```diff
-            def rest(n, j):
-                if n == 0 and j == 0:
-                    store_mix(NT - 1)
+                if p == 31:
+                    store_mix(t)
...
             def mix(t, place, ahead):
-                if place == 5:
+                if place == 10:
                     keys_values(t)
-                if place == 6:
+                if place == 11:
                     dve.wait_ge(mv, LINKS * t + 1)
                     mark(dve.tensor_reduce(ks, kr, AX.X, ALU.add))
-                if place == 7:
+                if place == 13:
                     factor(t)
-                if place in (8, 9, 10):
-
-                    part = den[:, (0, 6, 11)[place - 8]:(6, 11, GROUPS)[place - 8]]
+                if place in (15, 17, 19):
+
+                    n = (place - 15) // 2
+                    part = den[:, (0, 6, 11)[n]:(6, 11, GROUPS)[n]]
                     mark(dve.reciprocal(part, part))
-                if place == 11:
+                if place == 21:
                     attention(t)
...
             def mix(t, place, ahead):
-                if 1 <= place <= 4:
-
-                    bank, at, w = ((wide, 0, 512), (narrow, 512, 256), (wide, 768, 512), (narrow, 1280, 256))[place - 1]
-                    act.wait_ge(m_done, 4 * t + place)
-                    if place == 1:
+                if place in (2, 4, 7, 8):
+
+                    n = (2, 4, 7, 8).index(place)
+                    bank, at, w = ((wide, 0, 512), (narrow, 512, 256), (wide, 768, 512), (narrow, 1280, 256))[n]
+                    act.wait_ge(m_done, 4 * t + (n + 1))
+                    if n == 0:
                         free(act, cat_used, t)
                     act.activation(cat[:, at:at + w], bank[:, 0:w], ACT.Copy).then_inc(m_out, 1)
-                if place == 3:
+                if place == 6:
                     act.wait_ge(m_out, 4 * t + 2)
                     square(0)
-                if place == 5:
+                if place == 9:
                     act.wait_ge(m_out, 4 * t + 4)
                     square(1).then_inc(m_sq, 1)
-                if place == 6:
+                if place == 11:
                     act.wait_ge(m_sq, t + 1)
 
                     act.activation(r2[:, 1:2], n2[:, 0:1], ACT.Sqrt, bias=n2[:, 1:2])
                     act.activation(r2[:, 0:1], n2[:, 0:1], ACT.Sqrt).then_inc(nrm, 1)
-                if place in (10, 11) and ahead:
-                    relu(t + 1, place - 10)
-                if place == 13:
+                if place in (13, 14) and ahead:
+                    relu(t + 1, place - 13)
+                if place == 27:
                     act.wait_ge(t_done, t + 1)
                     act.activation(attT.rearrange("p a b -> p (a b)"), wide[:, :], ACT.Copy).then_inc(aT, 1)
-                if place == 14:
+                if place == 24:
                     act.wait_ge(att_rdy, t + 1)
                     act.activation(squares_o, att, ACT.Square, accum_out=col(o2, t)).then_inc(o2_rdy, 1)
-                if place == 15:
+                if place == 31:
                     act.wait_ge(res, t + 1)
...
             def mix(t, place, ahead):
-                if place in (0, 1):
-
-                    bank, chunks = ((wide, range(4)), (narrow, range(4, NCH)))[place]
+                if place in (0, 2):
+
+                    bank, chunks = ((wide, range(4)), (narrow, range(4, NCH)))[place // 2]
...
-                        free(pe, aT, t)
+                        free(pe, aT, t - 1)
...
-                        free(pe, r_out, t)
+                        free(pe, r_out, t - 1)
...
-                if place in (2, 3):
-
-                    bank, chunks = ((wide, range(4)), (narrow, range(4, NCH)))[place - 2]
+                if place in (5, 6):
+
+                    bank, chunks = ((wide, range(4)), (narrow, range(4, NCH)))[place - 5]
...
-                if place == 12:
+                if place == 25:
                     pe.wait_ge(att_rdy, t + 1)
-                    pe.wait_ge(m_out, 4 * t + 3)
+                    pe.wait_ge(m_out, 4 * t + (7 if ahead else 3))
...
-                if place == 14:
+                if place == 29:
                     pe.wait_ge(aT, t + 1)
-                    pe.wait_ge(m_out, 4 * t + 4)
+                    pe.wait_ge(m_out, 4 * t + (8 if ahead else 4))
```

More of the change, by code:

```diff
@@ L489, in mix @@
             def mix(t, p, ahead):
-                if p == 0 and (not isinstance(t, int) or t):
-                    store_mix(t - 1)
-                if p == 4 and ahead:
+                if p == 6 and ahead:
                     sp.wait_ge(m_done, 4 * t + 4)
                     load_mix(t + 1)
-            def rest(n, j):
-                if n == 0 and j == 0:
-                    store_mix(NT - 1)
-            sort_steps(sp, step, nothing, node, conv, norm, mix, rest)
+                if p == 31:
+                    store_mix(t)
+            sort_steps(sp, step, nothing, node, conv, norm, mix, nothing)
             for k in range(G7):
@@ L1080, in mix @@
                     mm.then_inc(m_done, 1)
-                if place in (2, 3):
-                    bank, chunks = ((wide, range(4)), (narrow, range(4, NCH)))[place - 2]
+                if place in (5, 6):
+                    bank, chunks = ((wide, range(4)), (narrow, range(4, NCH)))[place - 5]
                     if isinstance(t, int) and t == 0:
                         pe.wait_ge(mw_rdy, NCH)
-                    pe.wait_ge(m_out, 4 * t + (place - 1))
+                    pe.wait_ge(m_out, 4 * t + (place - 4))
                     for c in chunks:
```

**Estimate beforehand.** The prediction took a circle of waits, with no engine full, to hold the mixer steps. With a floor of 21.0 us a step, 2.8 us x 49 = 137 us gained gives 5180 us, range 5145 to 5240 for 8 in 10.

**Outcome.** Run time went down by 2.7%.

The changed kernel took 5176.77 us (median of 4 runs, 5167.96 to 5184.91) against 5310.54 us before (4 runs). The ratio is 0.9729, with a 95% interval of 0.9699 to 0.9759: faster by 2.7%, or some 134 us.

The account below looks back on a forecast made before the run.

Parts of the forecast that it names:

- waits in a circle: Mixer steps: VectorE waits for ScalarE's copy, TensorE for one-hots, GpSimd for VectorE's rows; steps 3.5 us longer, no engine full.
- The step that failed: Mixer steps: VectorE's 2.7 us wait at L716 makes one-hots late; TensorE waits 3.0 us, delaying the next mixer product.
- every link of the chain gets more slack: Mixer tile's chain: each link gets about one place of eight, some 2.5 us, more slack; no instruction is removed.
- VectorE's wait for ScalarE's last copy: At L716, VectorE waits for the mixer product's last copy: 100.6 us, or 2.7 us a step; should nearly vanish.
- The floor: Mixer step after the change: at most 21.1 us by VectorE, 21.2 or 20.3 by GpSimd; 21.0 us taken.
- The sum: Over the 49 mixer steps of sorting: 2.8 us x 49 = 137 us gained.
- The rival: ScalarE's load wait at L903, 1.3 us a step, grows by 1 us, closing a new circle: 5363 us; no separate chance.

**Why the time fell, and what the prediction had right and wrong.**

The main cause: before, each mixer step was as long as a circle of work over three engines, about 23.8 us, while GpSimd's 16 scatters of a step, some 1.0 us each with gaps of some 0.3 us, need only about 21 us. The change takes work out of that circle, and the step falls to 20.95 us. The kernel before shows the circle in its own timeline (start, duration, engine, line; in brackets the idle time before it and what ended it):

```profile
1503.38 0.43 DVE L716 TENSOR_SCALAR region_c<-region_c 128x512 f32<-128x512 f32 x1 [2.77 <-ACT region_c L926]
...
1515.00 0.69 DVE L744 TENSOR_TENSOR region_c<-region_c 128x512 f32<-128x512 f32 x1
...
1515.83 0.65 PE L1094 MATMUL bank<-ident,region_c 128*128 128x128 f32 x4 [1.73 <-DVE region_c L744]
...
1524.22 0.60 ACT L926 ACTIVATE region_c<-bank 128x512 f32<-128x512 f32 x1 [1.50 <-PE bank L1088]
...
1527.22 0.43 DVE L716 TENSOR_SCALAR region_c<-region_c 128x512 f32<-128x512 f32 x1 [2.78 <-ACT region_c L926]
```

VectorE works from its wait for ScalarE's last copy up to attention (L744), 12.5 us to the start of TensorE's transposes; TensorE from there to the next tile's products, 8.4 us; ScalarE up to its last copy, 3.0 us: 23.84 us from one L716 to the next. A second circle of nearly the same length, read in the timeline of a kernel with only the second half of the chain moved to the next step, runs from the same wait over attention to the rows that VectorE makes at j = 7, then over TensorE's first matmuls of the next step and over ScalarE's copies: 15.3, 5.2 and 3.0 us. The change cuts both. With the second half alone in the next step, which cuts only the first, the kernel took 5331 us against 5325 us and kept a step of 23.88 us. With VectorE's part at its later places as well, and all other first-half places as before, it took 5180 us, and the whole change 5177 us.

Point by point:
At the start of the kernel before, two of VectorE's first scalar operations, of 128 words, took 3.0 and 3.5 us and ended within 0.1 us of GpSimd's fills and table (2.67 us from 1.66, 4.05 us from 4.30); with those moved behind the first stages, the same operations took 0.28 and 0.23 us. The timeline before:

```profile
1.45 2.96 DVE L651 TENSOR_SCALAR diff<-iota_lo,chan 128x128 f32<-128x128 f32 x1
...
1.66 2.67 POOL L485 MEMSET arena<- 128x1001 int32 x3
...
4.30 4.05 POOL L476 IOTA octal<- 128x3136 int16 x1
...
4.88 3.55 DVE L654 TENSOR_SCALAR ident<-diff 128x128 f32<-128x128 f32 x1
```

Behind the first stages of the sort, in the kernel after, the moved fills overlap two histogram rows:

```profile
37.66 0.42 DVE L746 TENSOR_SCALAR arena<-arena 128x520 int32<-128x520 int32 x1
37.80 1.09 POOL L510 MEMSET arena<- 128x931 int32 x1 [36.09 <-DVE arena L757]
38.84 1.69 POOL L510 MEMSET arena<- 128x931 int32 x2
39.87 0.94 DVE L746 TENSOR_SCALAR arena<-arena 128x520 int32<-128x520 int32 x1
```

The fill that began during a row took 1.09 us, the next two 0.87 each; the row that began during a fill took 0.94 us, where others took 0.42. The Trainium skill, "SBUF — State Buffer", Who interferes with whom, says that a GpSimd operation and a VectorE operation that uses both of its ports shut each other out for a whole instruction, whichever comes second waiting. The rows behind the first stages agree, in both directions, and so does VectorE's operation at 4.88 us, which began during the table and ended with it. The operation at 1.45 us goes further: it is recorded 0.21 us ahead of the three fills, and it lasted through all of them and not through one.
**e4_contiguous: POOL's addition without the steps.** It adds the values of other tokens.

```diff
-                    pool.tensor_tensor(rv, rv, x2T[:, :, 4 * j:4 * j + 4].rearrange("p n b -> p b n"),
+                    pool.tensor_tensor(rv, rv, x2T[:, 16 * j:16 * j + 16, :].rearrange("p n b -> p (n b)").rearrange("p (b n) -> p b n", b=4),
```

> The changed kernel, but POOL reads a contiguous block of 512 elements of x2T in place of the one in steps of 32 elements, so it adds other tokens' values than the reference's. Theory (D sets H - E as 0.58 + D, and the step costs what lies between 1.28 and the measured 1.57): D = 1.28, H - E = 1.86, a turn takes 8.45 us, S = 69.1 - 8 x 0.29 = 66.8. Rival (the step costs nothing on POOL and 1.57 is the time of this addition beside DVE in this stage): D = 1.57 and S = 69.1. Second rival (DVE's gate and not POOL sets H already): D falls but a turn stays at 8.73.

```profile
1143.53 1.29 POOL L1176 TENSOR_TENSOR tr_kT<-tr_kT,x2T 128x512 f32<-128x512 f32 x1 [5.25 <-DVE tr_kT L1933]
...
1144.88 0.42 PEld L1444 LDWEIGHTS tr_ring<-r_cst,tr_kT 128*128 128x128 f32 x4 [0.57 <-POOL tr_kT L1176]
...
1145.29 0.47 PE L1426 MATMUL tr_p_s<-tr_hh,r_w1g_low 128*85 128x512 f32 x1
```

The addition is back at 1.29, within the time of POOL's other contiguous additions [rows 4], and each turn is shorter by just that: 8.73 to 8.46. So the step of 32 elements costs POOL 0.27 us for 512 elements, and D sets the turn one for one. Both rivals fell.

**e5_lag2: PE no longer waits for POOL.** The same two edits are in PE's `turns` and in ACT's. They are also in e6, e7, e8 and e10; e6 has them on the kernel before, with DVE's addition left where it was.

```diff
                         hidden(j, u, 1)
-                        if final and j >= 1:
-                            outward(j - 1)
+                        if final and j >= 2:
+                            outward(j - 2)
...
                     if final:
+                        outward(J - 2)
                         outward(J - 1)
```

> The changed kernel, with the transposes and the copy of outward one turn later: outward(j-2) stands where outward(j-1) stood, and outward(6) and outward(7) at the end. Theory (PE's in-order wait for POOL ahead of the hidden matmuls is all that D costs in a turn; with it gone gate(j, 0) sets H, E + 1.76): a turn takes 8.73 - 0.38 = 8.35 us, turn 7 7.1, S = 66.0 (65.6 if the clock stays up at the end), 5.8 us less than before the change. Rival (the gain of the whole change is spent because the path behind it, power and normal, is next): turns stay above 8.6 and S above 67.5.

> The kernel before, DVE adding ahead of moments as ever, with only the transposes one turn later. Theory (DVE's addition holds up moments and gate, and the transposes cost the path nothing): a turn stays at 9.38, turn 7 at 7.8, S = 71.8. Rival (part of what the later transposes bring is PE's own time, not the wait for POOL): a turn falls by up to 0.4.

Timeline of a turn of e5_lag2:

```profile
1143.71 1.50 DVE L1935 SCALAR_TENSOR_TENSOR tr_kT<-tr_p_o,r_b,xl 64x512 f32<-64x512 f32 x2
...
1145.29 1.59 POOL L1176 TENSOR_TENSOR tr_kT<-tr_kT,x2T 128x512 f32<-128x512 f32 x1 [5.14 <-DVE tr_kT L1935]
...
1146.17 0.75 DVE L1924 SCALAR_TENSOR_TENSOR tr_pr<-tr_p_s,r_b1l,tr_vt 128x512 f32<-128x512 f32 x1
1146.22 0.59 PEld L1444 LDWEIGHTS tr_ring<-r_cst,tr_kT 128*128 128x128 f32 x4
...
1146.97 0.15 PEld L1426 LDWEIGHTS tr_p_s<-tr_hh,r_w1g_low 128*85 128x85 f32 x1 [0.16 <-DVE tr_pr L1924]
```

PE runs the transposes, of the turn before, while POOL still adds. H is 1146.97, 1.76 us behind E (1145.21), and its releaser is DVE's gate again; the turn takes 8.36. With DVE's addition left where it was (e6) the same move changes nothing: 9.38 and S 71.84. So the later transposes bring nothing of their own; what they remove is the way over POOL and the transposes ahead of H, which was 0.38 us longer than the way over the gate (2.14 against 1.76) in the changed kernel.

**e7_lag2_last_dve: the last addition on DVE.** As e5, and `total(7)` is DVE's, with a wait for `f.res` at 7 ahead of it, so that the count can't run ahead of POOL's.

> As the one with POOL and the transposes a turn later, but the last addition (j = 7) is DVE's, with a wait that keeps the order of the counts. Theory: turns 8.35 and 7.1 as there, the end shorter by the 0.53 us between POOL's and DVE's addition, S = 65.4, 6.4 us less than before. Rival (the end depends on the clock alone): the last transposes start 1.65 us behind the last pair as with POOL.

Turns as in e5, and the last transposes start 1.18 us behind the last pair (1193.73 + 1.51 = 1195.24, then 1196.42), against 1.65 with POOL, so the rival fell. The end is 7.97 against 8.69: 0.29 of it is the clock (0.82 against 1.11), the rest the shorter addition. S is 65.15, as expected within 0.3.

◆ ◆ ◆ ◆

### What is required
Copy range, inclusive: the line holding "down by 2.7%." to the line holding "The changed kernel took". Reproduce exactly those lines of the records above and no others.

### Your response
**Outcome.** Run time went down by 2.7%.

The changed kernel took 5176.77 us (median of 4 runs, 5167.96 to 5184.91) against 5310.54 us before (4 runs). The ratio is 0.9729, with a 95% interval of 0.9699 to 0.9759: faster by 2.7%, or some 134 us.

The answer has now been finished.